Report every line of the data where the string "None" appears.

'''

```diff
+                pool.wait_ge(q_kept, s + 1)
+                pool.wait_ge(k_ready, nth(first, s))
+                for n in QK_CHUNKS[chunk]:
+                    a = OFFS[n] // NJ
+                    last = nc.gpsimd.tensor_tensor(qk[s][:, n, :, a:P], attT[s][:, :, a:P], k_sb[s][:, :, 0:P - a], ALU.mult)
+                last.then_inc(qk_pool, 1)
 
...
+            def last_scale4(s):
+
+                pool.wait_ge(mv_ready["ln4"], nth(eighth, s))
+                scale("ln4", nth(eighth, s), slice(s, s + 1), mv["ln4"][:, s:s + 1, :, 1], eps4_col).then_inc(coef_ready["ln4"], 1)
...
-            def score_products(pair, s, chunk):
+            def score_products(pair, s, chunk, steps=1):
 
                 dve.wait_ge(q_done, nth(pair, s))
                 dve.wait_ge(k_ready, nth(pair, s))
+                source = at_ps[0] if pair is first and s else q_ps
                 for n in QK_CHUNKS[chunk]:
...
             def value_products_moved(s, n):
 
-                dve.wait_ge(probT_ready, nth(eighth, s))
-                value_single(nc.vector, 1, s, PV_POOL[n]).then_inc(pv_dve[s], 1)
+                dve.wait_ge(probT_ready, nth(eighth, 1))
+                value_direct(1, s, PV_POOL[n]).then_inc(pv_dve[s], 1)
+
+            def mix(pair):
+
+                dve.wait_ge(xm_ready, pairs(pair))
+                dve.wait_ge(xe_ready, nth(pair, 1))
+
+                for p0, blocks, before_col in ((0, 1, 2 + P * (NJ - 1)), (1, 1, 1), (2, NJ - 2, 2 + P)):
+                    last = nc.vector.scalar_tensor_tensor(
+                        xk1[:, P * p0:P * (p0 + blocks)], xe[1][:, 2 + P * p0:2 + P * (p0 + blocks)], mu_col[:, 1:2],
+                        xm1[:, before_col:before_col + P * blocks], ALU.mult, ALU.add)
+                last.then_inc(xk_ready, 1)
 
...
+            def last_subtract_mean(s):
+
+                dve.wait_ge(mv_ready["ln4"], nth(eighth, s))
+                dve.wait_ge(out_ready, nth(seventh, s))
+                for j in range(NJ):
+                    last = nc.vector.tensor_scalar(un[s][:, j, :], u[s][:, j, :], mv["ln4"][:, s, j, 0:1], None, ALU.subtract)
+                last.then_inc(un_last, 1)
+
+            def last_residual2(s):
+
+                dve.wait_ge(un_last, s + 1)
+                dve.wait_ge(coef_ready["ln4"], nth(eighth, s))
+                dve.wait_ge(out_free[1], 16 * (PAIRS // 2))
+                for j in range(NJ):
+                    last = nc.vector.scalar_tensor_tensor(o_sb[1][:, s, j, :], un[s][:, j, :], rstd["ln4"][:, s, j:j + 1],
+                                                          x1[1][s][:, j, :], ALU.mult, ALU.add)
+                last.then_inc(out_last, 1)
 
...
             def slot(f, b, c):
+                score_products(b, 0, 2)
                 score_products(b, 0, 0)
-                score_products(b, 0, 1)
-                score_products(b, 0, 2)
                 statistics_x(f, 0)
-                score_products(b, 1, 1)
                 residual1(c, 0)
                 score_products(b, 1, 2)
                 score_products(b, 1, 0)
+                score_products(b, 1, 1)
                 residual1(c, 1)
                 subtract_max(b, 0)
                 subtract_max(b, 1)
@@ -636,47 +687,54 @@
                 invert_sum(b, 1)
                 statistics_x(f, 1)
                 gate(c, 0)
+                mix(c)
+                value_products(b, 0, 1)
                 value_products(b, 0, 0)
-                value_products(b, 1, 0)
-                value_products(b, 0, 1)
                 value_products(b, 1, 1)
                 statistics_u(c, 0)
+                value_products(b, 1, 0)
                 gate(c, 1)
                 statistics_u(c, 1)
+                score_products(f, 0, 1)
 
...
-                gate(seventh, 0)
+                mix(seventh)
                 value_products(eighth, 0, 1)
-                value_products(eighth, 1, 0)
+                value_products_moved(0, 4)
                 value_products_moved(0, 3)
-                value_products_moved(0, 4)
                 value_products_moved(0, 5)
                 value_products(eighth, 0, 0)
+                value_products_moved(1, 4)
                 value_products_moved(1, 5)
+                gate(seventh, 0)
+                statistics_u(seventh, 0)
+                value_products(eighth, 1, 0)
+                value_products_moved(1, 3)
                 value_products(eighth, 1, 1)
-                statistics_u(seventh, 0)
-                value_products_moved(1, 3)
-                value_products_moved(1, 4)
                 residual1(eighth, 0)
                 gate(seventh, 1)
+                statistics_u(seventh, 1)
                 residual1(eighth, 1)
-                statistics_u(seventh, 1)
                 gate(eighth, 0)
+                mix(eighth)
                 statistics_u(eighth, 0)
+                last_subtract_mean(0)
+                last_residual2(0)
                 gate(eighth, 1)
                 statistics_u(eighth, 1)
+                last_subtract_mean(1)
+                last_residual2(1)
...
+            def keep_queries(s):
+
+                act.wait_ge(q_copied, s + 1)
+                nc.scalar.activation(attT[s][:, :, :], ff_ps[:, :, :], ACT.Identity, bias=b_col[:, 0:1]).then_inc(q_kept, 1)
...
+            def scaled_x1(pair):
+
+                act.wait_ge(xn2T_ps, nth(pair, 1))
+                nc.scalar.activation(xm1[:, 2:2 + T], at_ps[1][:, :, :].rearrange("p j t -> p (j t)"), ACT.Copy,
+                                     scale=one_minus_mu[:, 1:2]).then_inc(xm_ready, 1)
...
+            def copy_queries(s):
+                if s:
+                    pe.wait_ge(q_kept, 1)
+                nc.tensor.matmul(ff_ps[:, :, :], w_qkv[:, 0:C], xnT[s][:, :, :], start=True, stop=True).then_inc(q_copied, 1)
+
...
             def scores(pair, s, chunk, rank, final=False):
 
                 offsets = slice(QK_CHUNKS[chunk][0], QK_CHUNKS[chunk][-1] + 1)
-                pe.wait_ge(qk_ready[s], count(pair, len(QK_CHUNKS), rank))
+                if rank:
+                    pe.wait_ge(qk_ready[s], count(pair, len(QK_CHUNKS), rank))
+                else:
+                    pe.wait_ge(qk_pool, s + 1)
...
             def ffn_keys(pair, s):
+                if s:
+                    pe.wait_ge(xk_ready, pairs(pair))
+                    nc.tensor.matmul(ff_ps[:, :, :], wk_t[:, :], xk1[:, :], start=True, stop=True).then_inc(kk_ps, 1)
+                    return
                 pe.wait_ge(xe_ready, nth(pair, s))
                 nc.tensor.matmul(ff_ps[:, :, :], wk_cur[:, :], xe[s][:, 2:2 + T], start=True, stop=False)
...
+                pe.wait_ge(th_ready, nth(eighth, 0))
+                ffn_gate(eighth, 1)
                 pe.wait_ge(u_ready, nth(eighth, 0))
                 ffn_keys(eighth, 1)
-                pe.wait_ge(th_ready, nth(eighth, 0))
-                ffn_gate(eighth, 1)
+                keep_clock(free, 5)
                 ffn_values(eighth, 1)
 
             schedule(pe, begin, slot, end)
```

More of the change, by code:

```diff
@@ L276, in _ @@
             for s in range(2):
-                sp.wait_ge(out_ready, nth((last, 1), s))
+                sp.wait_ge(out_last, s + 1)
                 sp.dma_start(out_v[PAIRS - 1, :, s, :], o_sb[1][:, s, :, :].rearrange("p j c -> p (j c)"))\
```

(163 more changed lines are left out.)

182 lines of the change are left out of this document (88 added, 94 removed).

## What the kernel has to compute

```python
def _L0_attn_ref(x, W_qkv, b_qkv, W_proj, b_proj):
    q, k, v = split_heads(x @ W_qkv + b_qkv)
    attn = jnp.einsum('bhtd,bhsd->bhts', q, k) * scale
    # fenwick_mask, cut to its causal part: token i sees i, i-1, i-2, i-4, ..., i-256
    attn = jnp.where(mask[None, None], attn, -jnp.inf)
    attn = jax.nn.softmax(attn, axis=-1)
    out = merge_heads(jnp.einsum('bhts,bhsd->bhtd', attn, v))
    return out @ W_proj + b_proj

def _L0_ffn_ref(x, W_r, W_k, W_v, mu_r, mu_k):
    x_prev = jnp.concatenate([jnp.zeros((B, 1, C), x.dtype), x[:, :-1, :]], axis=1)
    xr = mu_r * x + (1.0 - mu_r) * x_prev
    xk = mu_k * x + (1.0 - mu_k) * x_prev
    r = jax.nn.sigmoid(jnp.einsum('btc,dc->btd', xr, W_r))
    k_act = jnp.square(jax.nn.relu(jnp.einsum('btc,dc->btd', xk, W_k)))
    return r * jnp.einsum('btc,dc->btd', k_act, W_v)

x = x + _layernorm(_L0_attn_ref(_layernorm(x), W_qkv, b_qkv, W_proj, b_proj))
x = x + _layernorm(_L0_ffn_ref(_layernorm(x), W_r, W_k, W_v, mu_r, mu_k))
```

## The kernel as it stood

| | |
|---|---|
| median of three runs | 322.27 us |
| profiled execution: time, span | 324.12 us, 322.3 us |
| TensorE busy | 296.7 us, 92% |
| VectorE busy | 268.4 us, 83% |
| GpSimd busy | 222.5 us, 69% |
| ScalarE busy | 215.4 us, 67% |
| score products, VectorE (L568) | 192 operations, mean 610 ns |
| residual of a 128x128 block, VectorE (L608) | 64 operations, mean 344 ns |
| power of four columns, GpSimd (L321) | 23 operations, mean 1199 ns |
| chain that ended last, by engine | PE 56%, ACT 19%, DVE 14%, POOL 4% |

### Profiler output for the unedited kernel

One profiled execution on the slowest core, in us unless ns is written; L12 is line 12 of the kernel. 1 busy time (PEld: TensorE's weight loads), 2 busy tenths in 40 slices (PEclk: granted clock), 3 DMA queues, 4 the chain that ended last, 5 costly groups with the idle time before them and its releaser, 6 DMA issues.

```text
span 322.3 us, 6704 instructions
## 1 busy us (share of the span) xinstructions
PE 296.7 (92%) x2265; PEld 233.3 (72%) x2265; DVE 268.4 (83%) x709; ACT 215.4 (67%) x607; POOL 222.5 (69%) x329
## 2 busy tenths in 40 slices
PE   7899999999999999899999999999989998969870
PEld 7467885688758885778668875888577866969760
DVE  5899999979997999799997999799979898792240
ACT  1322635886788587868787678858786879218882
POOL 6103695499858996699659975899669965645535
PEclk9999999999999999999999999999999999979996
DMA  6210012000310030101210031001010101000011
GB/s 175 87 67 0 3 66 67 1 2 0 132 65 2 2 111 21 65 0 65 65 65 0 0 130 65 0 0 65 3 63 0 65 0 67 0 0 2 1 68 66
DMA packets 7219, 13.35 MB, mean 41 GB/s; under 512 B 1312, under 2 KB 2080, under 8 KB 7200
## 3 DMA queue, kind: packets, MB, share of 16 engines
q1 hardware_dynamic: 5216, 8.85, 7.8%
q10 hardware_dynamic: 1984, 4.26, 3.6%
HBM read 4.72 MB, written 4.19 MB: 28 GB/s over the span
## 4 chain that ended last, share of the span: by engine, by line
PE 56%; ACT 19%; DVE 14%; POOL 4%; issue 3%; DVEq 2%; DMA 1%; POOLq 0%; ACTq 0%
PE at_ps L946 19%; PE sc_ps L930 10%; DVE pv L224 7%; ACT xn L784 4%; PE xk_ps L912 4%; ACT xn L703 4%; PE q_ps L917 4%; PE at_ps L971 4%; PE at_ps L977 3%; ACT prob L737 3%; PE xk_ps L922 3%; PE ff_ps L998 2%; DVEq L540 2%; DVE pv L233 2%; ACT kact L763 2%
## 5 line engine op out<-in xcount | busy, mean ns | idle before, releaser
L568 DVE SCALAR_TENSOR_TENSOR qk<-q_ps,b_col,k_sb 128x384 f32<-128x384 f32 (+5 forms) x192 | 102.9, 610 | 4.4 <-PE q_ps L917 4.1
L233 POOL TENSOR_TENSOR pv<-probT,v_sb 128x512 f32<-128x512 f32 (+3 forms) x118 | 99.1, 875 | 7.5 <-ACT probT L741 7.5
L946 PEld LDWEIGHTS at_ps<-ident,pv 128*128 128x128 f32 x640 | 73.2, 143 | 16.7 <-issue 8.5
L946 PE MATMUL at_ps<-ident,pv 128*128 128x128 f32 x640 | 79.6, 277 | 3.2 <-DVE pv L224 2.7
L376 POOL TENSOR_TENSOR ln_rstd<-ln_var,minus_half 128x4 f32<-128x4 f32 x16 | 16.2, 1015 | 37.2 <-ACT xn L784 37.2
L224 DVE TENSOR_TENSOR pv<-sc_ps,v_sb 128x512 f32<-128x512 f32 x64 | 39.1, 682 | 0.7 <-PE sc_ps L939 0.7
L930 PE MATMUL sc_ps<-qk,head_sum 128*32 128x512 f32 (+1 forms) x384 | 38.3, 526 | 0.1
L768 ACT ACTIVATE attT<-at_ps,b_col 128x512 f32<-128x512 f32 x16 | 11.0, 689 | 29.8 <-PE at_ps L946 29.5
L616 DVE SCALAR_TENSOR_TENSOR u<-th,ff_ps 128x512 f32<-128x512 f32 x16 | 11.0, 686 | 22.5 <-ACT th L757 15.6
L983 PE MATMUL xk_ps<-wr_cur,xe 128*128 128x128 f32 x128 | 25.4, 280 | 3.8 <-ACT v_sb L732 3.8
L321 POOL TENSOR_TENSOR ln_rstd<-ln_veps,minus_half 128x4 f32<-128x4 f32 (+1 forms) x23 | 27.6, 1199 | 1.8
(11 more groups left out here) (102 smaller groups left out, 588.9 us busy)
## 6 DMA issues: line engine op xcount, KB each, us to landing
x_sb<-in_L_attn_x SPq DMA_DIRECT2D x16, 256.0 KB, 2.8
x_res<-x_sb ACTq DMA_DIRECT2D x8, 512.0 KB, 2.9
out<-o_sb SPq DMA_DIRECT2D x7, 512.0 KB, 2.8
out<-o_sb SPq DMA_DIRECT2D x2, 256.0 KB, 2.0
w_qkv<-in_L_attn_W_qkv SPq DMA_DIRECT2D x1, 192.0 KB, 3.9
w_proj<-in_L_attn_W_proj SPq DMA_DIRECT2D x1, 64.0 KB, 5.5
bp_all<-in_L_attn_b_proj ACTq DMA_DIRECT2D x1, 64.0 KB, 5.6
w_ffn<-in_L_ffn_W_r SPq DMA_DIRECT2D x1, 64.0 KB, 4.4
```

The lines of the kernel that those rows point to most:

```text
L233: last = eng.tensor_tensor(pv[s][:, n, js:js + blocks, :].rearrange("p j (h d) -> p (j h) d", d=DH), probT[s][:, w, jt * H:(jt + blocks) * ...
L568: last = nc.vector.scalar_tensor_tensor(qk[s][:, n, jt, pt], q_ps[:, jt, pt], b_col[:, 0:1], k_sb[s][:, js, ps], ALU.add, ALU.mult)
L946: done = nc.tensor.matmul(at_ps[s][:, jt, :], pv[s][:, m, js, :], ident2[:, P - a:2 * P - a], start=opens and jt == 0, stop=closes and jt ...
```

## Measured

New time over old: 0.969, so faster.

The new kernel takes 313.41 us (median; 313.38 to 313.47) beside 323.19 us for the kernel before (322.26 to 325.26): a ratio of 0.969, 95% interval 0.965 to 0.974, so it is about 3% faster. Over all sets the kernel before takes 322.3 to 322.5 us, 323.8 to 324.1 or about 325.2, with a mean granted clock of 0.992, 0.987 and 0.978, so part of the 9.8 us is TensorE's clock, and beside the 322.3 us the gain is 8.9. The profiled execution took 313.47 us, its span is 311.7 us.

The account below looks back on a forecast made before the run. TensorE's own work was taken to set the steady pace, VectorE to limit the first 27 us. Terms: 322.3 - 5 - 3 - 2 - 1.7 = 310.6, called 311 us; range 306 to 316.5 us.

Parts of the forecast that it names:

'''

Solution →
+                    last = nc.vector.tensor_scalar(un[s][:, j, :], u[s][:, j, :], mv["ln4"][:, s, j, 0:1], None, ALU.subtract)
    attn = jnp.where(mask[None, None], attn, -jnp.inf)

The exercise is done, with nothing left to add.